_Activity_
Scan the entries for lines with the word "update", then copy those lines.

_Stored items from a collection_

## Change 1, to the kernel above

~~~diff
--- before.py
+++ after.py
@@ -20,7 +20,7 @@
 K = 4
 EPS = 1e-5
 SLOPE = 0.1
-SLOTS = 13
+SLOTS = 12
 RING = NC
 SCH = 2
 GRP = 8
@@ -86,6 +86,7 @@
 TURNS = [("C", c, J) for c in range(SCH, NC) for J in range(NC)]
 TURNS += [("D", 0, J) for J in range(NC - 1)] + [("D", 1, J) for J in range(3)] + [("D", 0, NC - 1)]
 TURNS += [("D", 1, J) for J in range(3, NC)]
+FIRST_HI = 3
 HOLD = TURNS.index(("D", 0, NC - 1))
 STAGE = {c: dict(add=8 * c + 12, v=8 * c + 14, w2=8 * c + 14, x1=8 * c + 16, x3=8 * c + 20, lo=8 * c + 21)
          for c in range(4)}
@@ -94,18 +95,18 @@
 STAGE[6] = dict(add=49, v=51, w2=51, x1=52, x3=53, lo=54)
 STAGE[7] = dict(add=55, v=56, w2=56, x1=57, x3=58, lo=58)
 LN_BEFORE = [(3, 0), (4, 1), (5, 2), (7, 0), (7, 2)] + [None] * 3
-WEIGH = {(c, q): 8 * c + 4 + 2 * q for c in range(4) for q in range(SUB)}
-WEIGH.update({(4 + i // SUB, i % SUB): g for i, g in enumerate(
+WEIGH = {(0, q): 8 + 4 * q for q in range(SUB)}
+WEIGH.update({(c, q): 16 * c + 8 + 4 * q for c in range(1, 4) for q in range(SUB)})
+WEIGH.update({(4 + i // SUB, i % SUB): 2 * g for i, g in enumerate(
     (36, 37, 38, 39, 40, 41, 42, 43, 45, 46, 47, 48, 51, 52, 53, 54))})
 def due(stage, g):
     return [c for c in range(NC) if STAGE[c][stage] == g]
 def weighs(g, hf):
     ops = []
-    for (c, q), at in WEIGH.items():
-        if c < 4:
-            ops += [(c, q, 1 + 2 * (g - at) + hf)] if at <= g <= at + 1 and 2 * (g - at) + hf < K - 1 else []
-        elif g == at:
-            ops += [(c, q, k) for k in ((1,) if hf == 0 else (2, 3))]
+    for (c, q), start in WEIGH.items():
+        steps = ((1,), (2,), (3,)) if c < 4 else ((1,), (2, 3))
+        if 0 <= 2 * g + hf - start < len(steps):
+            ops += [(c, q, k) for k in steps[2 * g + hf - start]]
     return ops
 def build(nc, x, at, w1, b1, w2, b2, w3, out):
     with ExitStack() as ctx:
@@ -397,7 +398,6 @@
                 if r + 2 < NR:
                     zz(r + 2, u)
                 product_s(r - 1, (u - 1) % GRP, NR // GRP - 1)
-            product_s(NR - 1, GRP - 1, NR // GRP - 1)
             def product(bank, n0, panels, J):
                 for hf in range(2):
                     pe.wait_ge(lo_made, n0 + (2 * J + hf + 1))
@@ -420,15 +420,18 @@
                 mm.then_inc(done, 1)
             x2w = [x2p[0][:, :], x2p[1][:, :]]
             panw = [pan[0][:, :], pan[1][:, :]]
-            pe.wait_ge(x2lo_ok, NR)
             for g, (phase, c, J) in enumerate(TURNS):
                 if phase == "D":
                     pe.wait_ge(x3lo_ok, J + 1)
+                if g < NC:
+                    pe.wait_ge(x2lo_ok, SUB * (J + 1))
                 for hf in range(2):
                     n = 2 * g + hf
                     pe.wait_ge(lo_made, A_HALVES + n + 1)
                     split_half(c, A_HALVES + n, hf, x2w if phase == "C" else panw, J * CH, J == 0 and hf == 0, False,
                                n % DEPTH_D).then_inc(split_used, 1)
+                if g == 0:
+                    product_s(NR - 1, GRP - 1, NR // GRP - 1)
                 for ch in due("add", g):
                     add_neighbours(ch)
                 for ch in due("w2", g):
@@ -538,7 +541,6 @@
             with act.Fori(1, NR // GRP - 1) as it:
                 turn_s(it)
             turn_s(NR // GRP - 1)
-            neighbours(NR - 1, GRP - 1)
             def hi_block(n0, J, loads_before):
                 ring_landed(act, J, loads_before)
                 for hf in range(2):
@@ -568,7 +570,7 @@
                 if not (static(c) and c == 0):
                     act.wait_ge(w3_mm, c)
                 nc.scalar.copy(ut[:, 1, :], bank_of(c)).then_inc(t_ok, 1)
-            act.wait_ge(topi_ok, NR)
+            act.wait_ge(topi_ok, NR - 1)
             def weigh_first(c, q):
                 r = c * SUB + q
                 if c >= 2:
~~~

_The completed task_
-WEIGH.update({(4 + i // SUB, i % SUB): g for i, g in enumerate(
+WEIGH.update({(c, q): 16 * c + 8 + 4 * q for c in range(1, 4) for q in range(SUB)})
+WEIGH.update({(4 + i // SUB, i % SUB): 2 * g for i, g in enumerate(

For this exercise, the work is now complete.